3. AI Red Teaming as an Ongoing Capability

Traditional security teams are trained to protect systems – not to deliberately exploit them. Yet it is precisely this perspective that is needed to identify vulnerabilities in agent-based systems.

But while it is tempting to focus solely on how autonomous agents act in the wild, best practice is to secure the brain (the LLM) before empowering the hands (the agents). AI red-teaming should primarily focus on proactively stress-testing the underlying private models themselves, revealing weaknesses and vulnerabilities before those models are ever connected to agents in a live production environment.

Manual testing is simply too slow and impossible to scale as developers rapidly build new tools. Best practice requires an automated approach – using APIs to integrate stress tests directly into CI/CD pipelines to continuously screen for vulnerabilities prior to every production release. Teams need to automatically simulate thousands of adversarial scenarios, such as complex skeleton key and crescendo attacks that trick LLMs into bypassing safety guardrails. This is the only way to identify vulnerabilities early on – before they are exploited in production environments.

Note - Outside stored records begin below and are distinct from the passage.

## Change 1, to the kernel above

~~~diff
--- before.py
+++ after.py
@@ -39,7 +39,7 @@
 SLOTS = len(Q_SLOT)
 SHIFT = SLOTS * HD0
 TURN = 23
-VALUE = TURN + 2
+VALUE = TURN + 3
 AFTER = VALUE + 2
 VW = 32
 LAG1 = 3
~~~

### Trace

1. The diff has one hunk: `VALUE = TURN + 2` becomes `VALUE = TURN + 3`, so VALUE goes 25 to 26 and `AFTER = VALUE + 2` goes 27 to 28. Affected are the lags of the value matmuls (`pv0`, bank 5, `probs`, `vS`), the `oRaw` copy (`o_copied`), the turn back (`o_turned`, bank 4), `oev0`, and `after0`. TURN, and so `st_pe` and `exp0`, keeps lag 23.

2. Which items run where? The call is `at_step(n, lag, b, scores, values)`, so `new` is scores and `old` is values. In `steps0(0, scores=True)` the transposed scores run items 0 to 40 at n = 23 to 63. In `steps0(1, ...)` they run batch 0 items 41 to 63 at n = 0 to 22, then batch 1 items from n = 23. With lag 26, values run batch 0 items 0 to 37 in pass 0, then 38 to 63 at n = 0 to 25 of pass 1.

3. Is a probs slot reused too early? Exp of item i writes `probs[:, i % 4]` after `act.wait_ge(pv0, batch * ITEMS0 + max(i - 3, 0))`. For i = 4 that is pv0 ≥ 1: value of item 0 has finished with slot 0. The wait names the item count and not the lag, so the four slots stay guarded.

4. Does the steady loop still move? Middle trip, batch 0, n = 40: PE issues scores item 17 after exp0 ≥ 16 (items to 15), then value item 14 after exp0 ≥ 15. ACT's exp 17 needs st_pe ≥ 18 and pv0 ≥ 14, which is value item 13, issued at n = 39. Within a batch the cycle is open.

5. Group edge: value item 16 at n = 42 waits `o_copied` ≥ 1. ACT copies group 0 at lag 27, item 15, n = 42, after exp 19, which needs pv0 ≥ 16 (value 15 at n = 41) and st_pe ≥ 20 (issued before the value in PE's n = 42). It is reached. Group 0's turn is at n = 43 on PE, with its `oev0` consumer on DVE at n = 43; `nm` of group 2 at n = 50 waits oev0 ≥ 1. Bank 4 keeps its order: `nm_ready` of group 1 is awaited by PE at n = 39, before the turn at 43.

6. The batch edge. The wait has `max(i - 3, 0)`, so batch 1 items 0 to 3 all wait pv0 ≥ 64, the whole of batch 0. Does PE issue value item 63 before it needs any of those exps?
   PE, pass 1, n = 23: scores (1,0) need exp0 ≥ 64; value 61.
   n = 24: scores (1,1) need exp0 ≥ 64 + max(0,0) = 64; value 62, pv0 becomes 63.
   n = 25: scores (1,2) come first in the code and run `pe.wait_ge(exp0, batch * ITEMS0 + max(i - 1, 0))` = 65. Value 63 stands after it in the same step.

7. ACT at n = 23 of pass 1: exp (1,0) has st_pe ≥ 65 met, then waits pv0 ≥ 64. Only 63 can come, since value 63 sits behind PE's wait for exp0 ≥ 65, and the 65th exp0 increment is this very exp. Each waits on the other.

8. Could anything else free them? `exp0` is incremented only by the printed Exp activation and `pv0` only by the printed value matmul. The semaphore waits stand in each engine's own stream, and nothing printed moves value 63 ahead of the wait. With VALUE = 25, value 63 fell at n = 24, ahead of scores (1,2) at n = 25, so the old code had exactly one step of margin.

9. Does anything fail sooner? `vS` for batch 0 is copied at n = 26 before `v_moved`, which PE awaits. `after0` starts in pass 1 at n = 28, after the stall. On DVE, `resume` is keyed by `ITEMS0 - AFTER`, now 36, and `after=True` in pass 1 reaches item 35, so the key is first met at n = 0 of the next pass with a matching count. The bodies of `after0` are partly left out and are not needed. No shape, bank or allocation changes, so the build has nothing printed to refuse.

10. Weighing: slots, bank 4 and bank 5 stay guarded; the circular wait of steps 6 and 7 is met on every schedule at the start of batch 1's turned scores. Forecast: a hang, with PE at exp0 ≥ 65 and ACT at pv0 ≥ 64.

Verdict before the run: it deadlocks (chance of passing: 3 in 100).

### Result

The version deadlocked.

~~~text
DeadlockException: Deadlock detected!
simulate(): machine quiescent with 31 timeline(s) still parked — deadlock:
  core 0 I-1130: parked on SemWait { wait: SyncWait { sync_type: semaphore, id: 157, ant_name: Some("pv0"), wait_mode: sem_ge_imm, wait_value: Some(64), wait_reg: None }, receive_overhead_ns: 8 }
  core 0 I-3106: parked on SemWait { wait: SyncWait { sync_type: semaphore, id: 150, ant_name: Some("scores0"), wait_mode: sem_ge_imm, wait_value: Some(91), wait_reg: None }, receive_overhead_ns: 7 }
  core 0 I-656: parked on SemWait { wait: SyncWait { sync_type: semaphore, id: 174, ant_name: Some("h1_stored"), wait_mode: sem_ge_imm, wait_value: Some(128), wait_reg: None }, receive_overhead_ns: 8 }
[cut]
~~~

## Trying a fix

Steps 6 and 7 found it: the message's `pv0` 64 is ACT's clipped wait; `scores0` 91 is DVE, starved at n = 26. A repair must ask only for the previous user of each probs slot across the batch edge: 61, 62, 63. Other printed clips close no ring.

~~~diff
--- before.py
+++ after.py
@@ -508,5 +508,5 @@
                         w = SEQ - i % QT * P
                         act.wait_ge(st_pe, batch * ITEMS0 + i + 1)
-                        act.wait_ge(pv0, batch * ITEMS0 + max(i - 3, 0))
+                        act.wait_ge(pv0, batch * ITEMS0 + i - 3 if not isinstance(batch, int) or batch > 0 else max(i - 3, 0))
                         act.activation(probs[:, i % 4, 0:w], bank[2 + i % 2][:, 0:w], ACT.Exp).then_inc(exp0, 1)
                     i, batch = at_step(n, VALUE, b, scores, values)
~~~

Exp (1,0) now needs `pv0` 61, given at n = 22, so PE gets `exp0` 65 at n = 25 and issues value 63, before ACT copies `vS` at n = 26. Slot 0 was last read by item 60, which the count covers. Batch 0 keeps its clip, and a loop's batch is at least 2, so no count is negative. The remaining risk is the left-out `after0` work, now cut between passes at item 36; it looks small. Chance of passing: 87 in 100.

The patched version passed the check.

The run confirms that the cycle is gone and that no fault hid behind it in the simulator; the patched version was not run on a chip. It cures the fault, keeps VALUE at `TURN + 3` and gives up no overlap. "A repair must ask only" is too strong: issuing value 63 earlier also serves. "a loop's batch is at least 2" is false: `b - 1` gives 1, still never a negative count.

AI red-teaming the underlying models also works hand in hand with incident response. If organizations are struggling to understand why an agent went rogue, the answer often lies in understanding how its underlying model was tricked into a failure – prompt injections, harmful instructions, privilege misuse, scope drift, or bypassing safety protocols to leak proprietary data from an edge deployment. Security teams should be proactively testing these model vulnerabilities regularly, because while we haven’t lived through these things at scale yet, they’re coming.

From Awareness to Action

Autonomous AI agents are already changing the way systems are operated and attacks are carried out. The most resilient companies will be those that don’t wait for complete clarity but act now: with transparency regarding agents, an adapted IR model, and continuous AI red teaming. These capabilities are no longer an investment in the future – they form the security foundation for the operational deployment of AI within the enterprise.